Public information advertisements about condoms are expected to appear early next year, said an official from the State Administration of Industry and Commerce, who refused to give his name.

In June, the National People's Congress, China's top legislature, called on the administration to lift the ban.

The administration replied by admitting that a limited range of condom advertisements would help encourage the family planning and the prevention of HIV and AIDS.

It promised to lift the ban next year.

An Bohua, manager of the State Family Planning Commission's medical equipment development center, said: "The ban should have been lifted a long time ago because condoms are the most effective tools for not only avoiding pregnancy but also protecting people and their partners from sexually transmitted diseases."

China has reported a 16.7 percent year-on-year rise of registered HIV-infected people in the first half of this year, according to the Ministry of Health.

Last year, the World Health Organization and the Ministry of Health selected four Chinese cities for trial promotions of condoms in entertainment venues.

The Chinese government last year purchased 1.2 billion condoms for family planning. China last year produced 2.4 billion condoms.

More and more vending machines on China's city streets now sell condoms in packs of three.

The advertisements will help change the present chaos in China's condom industry, experts said.

More than 300 companies in China produce various brands of condoms.

However, a market survey conducted by the administration in 2000 -- the latest available -- showed that only 50 percent of the products were considered of good quality.
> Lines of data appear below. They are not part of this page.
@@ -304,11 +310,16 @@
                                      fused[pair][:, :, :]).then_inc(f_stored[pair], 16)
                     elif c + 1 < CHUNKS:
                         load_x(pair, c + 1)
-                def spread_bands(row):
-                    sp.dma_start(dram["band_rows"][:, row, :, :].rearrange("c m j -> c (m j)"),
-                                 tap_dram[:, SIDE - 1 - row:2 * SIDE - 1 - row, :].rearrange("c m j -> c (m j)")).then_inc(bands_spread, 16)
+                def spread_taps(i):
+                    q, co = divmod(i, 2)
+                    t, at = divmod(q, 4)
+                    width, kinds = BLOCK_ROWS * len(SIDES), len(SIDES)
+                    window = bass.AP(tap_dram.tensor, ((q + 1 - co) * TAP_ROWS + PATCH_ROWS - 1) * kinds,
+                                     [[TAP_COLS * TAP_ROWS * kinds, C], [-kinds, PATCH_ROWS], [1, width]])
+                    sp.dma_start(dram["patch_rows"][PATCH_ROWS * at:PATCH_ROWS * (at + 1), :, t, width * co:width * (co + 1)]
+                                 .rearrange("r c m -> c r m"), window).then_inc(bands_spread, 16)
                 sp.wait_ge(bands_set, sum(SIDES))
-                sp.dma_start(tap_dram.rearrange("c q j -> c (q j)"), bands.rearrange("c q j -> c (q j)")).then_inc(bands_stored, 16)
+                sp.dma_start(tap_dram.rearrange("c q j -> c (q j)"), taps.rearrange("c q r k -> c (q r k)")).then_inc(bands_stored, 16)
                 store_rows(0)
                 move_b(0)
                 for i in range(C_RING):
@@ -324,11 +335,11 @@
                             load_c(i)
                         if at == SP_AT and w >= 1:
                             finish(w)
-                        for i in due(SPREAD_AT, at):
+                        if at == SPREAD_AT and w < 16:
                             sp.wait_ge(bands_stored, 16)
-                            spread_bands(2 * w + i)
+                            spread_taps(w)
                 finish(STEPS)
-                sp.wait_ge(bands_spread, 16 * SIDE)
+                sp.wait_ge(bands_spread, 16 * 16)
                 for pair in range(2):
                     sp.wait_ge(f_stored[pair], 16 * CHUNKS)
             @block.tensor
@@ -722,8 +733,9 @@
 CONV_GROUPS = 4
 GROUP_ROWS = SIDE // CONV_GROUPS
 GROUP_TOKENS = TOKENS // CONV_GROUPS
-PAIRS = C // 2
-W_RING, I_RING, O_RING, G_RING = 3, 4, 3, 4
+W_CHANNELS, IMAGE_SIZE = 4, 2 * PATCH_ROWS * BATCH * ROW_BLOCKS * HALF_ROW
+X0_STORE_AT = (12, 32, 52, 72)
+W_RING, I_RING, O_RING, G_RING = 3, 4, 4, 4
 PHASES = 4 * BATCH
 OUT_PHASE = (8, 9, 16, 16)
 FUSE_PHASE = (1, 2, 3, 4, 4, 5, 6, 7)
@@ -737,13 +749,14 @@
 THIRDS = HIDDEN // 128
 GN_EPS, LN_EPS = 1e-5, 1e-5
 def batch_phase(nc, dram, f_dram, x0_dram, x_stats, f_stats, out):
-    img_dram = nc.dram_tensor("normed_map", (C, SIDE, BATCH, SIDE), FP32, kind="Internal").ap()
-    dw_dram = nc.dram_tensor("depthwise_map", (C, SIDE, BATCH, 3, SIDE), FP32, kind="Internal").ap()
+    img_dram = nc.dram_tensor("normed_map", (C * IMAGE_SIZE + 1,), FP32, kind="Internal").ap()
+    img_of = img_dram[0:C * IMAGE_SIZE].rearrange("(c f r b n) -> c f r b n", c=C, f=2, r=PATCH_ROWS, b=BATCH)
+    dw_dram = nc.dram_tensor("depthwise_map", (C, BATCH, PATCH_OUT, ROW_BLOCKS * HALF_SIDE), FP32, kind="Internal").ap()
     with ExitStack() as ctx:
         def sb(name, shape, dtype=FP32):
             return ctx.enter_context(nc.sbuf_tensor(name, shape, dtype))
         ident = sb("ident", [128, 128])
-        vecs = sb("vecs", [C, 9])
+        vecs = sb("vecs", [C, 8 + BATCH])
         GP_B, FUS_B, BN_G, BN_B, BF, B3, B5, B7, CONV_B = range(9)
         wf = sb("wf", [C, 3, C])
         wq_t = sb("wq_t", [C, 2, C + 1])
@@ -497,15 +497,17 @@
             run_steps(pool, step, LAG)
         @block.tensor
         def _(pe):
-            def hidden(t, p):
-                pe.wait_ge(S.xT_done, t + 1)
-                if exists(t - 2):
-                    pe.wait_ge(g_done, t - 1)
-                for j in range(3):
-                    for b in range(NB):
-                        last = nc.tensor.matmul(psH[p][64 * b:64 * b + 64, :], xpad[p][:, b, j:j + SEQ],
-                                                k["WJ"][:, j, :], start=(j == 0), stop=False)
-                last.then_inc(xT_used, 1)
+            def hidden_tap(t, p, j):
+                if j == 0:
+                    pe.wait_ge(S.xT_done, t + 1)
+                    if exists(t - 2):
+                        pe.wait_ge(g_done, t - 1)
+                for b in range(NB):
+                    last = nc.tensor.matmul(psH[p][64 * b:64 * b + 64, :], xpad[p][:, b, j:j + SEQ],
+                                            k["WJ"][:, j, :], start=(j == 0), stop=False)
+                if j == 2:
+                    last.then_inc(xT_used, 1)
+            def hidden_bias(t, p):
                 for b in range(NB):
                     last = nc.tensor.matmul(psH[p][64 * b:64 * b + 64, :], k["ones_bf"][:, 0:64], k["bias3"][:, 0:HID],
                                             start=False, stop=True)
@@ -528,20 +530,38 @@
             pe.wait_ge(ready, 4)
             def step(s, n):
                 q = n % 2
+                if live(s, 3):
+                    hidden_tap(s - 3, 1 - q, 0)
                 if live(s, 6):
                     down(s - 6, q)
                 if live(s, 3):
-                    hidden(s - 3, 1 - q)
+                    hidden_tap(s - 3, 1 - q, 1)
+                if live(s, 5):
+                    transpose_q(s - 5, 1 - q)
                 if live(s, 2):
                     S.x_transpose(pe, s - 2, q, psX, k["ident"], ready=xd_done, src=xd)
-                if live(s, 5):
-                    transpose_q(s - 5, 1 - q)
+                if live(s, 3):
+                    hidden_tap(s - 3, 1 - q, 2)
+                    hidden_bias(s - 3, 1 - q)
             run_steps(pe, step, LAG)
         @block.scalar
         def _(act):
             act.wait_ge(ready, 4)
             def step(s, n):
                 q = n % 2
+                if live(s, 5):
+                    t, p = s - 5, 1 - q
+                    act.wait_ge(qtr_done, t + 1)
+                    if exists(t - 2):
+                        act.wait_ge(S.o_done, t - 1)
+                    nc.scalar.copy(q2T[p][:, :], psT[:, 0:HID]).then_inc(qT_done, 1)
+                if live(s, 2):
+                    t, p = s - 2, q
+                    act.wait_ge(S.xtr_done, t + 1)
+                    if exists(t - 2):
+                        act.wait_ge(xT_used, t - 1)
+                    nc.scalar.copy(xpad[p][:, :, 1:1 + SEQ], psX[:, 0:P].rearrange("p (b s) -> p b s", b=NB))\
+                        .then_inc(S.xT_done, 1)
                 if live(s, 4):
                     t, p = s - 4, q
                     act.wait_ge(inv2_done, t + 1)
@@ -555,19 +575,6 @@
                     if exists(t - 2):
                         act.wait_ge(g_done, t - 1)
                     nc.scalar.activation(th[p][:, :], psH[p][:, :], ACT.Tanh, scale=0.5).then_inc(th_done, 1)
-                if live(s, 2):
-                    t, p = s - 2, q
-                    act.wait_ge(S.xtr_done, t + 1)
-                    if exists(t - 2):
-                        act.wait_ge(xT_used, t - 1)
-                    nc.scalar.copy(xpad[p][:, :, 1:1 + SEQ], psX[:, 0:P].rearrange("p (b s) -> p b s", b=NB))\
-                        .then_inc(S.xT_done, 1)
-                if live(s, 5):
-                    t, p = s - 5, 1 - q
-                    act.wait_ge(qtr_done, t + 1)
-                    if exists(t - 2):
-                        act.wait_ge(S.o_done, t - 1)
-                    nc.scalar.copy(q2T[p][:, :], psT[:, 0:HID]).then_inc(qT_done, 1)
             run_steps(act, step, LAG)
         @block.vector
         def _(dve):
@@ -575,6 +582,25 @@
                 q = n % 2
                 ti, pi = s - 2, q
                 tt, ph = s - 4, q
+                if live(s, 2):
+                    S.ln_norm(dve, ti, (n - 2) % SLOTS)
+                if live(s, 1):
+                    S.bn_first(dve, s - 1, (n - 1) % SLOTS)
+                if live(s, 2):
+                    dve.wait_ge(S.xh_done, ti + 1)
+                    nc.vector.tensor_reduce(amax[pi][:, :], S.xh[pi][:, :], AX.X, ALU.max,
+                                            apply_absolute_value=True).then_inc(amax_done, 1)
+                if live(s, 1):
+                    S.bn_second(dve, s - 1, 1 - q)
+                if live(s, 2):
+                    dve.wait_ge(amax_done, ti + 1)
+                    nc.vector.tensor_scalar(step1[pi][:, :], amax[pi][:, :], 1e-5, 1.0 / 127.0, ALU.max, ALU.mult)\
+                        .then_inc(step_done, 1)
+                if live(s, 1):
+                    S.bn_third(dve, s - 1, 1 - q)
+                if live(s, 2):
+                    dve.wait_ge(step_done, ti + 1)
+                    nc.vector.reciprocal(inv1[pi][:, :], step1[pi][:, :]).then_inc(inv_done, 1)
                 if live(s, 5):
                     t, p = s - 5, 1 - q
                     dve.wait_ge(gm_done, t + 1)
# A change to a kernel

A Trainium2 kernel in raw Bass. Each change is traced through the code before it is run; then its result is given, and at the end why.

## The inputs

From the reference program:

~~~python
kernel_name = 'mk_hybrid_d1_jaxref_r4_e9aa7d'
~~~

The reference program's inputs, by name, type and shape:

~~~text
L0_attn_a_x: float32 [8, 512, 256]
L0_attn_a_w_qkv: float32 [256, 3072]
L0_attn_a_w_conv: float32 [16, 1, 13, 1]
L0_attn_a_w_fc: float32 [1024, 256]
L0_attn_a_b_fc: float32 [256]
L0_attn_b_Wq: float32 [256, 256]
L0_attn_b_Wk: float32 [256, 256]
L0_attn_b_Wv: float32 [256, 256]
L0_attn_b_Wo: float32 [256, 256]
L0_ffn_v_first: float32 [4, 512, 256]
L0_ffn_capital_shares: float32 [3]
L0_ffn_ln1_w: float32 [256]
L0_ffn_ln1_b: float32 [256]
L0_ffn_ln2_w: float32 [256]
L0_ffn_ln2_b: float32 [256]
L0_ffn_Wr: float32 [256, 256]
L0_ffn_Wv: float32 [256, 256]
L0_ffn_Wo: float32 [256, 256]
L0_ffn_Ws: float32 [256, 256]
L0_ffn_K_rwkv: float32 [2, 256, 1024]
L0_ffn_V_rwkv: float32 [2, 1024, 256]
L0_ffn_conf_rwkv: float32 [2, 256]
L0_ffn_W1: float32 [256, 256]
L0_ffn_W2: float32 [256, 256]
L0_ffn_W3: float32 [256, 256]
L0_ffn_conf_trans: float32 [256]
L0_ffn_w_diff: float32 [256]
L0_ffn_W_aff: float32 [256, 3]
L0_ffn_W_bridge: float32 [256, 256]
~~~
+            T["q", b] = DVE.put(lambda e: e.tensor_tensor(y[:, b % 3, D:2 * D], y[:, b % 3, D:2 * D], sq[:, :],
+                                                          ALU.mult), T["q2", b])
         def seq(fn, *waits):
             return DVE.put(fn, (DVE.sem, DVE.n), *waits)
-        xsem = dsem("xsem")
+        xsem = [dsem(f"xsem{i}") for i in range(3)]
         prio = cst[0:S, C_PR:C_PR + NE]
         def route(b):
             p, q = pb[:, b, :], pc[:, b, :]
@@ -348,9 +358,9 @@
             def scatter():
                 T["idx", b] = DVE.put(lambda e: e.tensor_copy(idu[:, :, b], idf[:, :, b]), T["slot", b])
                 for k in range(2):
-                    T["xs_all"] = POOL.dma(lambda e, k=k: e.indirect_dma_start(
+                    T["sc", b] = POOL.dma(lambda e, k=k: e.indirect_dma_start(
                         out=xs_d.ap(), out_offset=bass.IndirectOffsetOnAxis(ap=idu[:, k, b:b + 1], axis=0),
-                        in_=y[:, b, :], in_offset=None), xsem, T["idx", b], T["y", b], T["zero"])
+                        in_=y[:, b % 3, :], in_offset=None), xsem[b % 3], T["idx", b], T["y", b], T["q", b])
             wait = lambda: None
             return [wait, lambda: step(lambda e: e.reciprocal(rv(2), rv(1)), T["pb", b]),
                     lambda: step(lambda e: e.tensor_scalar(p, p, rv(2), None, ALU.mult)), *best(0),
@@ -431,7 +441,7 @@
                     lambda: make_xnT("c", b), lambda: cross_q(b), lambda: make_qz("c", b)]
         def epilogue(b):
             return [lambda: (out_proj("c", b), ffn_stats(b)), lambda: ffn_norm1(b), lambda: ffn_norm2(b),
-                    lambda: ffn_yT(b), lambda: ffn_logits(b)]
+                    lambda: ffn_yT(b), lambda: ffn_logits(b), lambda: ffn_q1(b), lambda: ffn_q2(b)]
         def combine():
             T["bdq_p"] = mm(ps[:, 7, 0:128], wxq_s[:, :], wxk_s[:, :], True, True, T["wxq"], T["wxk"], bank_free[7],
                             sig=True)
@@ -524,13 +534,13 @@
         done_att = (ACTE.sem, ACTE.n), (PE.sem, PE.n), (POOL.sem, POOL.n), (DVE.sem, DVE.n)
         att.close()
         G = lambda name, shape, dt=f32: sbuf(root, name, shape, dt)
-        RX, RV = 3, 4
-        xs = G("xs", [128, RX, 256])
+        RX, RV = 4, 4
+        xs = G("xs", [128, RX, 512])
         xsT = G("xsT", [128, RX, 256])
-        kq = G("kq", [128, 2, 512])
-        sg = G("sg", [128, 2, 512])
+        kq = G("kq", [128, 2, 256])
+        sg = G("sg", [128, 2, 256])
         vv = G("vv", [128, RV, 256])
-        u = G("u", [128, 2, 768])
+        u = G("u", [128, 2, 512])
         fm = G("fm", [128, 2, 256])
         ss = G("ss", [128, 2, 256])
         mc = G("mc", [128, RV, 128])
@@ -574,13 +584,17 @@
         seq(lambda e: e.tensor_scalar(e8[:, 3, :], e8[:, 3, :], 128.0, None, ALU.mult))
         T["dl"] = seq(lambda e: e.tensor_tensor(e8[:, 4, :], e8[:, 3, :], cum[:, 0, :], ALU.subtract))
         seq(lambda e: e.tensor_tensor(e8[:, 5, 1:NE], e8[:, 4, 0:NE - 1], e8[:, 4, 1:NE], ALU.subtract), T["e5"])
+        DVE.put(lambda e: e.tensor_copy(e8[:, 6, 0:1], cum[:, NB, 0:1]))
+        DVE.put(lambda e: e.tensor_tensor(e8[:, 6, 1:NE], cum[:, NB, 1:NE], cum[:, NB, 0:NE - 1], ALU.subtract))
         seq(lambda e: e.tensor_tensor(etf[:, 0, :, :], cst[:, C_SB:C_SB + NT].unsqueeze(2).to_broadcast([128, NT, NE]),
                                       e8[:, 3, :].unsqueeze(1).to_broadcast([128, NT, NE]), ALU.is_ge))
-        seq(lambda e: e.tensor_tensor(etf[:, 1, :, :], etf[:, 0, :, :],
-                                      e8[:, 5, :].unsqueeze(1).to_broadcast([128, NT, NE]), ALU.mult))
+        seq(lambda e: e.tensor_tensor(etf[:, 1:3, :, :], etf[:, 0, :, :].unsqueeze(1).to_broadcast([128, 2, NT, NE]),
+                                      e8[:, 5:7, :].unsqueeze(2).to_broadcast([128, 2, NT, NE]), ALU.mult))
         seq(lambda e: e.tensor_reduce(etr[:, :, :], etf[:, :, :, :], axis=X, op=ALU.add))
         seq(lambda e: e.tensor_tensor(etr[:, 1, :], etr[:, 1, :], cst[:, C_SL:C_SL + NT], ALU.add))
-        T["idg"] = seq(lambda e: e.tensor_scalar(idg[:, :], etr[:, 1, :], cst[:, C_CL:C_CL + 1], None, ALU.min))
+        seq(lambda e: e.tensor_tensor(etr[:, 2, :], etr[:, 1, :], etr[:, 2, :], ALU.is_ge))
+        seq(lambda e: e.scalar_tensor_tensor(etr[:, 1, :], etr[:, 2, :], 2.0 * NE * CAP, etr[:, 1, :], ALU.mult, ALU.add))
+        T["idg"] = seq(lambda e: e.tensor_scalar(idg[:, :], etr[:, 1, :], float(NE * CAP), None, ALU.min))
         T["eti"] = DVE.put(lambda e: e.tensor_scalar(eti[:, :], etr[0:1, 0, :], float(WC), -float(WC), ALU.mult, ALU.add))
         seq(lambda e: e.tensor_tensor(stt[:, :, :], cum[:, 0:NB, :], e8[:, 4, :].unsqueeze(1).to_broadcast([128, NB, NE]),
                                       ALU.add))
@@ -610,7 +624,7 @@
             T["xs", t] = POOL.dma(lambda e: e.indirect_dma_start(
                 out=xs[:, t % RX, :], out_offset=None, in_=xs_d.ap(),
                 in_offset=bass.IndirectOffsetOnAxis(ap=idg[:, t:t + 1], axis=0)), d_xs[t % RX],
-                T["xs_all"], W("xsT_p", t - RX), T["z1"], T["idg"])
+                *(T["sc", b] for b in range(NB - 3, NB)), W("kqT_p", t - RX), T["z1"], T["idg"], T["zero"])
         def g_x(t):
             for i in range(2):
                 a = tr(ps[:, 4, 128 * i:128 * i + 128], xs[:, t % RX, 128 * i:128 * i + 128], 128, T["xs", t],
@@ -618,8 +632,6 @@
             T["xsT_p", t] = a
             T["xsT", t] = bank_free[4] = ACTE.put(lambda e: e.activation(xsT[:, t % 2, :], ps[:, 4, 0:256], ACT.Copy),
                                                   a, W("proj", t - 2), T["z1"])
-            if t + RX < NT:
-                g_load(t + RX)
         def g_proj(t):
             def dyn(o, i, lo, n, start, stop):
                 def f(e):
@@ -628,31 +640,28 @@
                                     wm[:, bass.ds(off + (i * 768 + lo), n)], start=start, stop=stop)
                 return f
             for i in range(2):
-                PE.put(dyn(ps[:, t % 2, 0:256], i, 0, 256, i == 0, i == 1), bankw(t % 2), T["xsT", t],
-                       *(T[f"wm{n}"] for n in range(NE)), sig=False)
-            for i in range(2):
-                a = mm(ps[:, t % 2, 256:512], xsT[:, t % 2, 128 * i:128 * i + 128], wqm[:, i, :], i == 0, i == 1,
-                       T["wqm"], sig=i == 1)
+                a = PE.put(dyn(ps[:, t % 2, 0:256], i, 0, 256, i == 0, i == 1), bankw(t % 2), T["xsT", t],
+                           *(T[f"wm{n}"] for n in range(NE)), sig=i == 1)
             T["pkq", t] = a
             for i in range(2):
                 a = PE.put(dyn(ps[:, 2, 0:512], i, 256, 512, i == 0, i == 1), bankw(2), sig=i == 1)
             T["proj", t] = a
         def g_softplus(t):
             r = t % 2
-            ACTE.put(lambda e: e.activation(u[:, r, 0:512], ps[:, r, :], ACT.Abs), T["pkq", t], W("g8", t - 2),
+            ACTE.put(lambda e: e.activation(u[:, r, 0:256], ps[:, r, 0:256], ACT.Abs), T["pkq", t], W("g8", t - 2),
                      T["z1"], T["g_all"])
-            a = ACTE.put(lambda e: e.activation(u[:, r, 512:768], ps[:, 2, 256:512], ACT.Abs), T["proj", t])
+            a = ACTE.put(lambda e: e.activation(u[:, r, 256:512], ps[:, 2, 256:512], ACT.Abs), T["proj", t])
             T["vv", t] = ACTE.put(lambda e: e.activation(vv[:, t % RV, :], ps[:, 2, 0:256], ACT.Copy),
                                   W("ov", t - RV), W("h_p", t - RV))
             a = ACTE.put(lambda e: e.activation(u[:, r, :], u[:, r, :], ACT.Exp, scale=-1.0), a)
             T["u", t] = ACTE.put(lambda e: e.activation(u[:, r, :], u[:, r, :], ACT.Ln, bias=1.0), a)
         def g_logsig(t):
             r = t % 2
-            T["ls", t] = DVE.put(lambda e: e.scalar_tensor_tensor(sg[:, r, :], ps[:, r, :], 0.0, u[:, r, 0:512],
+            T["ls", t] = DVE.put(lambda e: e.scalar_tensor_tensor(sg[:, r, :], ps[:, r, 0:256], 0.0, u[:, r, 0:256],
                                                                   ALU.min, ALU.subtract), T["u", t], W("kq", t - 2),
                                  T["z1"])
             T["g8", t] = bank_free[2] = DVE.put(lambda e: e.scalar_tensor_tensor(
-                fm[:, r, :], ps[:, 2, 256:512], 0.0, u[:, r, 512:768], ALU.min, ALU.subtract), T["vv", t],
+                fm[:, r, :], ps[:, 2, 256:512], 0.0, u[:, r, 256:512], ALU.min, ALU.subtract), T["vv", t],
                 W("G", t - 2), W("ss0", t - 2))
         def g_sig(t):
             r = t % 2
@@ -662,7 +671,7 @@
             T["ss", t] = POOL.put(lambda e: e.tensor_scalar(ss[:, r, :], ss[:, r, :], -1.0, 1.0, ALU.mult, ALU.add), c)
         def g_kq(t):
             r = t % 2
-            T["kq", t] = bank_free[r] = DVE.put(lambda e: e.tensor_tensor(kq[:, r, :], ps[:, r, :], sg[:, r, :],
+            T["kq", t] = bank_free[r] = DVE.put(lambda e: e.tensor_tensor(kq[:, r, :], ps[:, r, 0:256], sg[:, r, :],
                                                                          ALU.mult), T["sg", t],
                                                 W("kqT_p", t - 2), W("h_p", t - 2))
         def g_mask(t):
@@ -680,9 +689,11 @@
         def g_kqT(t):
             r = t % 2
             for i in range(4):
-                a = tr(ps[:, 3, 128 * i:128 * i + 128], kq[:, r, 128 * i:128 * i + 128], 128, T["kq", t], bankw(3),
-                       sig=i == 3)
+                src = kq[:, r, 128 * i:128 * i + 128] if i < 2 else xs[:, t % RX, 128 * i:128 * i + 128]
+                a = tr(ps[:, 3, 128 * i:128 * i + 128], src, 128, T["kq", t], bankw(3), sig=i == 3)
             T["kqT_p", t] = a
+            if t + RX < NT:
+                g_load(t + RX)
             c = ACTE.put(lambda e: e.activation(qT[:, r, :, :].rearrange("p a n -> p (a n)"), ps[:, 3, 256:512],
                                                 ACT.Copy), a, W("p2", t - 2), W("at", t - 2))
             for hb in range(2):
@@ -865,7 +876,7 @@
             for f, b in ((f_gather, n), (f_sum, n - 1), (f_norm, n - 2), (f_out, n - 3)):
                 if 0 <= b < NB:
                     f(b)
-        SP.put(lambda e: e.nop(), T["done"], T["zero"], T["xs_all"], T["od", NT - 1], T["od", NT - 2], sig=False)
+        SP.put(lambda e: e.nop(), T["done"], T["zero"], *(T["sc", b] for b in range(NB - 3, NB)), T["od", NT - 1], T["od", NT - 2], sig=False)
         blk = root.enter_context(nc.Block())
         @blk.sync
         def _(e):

Advertisements for quality condoms will help guide consumers in making a choice and also better protect their health, experts noted.

The ban arose from a decision made in 1989 by the state administration, under which the media were banned from advertising any products related to sexual activity.

The lifting of the advertising ban has been encouraged by the State Council's five-year program to combat HIV.

The program, covering the years 2001 to 2005, encourages government departments to do more to encourage the use of condoms.